Cardinale vescovo dal 1730, l'A. resse la diocesi di Sabina fino al 1743, e quella di Porto e S. Rufina, dal 1743 alla morte. Fece parte di numerose Congregazioni, tra le quali, nel 1741, la nuova Congregazione di sorveglianza, istituita nell'ambito di Propaganda Fide per vigilare sull'attività di seminari, collegi e istituti missionari. Nel 1745 iniziò la visita pastorale alla diocesi di Roma. Fu anche protettore degli Ordini dei minimi, certosini e premostratensi.
Mecenate intelligente, abbellì la sua città natale di nuovi monumenti e ne promosse lo sviluppo economico, sforzandosi di riattivare l'industria del vetro. Nel 1725 fondò a Urbino la ricca stamperia della Cappella, dotata anche di caratteri greci; istitui a proprie spese nell'università cittadina una cattedra di lingua greca. Amico di Alessandro Scarlatti, ne fece assumere il figlio Pietro come maestro di cappella nella cattedrale di Urbino.
L'A. morì a Roma il 21 ott. 1751 e fu sepolto a S. Pietro.
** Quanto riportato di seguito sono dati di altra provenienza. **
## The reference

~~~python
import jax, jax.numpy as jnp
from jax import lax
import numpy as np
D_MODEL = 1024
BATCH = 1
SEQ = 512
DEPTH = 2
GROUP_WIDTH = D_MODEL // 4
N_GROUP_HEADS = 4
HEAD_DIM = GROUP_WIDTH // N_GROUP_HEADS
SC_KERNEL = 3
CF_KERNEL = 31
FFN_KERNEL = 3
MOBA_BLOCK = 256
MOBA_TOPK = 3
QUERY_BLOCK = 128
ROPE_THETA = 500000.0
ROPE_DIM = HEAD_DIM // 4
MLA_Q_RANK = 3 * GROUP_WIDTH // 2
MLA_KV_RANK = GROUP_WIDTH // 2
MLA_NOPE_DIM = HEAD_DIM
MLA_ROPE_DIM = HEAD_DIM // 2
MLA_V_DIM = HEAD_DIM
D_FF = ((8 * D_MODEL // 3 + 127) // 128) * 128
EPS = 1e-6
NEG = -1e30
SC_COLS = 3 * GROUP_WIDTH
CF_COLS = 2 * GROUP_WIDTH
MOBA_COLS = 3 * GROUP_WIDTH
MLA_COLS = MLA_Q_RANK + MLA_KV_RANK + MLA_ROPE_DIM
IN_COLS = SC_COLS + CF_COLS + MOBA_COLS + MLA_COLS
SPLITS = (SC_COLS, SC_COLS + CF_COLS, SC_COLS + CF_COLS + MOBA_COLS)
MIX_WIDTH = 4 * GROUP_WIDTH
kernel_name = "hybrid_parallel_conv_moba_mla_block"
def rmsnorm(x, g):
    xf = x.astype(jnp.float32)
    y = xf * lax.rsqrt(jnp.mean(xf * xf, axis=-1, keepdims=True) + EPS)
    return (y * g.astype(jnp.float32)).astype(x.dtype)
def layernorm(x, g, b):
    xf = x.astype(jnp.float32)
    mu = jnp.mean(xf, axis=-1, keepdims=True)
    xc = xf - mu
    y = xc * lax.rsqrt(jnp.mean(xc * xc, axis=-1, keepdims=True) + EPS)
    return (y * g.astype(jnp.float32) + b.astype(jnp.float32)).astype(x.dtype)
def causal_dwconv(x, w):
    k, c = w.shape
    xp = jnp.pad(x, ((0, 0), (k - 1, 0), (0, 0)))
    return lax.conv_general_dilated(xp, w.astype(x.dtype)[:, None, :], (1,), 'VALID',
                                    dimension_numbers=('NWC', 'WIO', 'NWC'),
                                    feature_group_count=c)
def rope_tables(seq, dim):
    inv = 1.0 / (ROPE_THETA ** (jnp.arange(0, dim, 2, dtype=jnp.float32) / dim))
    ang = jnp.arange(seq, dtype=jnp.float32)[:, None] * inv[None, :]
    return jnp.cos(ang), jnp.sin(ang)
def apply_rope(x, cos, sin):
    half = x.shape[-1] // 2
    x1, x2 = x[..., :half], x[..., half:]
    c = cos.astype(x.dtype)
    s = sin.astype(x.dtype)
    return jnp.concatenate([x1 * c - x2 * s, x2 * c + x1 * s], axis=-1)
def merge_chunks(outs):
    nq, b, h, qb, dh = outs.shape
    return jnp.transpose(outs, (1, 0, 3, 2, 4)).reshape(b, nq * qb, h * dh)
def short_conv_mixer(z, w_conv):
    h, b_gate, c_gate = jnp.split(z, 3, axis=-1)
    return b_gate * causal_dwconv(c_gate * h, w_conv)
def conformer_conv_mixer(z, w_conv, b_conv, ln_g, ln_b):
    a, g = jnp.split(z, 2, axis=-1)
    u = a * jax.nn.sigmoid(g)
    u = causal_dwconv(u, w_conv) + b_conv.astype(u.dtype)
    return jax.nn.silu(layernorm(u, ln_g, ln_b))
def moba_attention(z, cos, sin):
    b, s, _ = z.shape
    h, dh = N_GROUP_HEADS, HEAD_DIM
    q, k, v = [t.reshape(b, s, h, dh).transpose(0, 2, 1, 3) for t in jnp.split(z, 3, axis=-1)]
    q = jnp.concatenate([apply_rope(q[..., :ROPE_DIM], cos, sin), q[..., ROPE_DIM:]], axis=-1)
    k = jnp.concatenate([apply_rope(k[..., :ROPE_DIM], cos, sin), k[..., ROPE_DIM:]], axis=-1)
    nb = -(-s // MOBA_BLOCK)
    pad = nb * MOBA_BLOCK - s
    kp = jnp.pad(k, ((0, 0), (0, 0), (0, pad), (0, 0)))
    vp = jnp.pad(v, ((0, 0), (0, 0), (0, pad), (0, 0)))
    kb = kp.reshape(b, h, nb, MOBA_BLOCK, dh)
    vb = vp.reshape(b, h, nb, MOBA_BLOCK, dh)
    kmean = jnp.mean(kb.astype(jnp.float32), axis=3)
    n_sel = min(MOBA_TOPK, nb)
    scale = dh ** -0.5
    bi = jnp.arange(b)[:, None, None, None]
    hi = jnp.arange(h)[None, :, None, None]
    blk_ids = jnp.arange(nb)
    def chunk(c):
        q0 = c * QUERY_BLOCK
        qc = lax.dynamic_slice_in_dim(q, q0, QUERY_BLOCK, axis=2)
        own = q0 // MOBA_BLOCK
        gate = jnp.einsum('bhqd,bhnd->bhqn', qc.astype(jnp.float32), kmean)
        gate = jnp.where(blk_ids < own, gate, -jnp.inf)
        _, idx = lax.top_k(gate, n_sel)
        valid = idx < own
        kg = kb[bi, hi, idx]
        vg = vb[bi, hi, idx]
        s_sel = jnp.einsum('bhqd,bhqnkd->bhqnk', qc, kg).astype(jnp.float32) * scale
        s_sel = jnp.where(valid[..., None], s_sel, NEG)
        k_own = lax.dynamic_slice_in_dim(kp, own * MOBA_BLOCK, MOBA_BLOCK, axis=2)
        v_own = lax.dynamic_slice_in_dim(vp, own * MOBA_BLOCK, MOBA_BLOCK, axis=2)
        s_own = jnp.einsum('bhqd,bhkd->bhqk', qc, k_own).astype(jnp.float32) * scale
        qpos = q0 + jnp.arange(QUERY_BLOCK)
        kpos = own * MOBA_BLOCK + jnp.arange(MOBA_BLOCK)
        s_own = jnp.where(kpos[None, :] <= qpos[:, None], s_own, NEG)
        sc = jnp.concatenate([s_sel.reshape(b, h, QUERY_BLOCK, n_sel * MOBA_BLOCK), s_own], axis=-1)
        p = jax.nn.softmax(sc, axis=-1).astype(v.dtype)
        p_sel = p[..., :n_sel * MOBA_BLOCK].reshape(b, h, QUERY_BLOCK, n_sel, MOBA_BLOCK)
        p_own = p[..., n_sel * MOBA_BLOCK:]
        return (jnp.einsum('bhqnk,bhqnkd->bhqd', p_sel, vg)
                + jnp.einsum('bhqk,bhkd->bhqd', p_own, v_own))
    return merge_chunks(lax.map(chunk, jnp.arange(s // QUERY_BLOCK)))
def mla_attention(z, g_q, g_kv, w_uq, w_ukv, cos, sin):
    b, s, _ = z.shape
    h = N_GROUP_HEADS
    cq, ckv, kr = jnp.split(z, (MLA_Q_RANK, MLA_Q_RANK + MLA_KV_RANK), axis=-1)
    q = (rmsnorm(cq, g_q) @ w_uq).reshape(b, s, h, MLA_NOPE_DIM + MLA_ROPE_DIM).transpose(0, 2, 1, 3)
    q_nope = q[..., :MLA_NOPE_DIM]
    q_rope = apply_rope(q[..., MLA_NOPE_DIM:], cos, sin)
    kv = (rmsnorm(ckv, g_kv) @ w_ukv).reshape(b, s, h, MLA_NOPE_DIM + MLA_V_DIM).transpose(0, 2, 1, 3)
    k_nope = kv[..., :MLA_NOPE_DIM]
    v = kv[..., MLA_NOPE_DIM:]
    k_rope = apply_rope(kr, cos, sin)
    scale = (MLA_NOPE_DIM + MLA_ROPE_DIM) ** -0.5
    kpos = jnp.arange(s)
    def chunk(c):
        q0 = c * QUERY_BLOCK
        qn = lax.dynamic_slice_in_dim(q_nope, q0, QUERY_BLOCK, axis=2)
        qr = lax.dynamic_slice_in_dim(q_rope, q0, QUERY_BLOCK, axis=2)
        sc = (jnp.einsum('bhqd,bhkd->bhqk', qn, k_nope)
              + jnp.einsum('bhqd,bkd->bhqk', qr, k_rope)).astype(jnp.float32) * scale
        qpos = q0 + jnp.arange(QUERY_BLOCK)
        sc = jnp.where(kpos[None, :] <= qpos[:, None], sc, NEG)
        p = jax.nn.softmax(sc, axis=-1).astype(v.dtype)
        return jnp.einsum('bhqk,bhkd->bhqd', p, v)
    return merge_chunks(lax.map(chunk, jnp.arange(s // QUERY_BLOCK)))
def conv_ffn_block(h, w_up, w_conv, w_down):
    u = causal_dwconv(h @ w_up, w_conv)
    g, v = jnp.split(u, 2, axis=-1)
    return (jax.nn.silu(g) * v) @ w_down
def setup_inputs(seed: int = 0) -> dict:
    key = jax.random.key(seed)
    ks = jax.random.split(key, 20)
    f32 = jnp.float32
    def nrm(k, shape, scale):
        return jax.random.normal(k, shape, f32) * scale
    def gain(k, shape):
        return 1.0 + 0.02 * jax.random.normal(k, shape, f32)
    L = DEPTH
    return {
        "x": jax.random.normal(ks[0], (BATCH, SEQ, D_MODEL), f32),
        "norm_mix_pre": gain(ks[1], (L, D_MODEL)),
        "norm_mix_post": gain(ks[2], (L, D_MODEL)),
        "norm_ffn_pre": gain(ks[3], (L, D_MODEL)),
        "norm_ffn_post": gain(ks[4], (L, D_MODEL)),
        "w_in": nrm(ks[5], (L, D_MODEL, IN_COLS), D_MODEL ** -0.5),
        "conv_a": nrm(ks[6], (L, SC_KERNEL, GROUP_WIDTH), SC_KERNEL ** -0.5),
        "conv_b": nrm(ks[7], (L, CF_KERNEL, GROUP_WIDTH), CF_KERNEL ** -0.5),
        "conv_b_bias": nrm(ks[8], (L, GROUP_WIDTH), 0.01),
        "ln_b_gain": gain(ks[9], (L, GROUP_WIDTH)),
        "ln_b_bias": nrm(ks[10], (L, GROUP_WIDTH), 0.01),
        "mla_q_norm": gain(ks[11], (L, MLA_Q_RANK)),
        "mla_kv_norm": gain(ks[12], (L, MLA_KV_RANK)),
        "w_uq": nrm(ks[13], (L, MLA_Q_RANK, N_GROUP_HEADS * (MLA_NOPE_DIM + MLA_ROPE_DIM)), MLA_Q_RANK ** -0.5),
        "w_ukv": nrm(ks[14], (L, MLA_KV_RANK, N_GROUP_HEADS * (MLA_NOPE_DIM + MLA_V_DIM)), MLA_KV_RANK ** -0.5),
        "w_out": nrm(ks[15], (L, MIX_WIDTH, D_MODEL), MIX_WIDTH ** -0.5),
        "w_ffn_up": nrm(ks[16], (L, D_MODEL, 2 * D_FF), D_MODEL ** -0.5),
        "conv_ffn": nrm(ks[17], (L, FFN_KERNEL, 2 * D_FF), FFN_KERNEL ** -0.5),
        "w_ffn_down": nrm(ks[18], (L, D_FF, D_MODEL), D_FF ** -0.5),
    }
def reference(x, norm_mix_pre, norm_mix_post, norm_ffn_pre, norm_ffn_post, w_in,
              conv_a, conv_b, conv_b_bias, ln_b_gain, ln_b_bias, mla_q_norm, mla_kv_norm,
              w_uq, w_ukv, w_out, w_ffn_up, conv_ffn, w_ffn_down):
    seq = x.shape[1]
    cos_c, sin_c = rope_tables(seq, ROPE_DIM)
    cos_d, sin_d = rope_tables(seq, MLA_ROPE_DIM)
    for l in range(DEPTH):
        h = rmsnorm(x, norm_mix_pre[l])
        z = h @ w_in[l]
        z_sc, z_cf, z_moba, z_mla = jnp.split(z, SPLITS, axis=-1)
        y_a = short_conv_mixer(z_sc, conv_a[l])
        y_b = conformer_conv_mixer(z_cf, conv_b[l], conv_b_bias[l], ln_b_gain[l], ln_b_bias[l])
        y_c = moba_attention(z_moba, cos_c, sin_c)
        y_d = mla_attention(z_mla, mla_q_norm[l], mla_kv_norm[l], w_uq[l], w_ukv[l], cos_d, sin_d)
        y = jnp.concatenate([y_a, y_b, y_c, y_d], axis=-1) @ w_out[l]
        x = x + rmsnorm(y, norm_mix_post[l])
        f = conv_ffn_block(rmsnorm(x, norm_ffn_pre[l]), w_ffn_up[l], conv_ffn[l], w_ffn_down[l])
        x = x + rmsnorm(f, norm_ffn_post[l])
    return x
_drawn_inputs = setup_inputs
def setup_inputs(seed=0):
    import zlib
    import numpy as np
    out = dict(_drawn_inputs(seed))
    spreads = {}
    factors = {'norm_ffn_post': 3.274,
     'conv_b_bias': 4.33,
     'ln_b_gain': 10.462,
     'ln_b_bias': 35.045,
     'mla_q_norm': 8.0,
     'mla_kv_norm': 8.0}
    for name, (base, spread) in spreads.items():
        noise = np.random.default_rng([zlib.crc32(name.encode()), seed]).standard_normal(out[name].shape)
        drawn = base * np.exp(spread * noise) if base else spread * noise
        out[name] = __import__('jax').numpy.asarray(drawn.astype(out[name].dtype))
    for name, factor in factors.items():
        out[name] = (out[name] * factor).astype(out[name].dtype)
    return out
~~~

Di lui si conosce una Orazione.., detta in Campidoglio per l'Accademia dell'Arti Liberali (Roma 1704). Nel 1724 curò una ristampa delle Omelie di suo zio, e, più tardi, una raccolta delle Constitutiones synodales Sabinae dioecesis... (Urbini 1737), nonché una Collectio Bullarum Sacrosanctae Basilicae Vaticanae, in tre volumi (Romae 1747-52). Sotto il suo nome l'editore Giuseppe Assemani pubblicò il testo greco e la secentesca versione latina dell'Arcudio del Menologium Graecorum iussu Basilii imperatoris Graece olim editum etc... (Urbini 1727).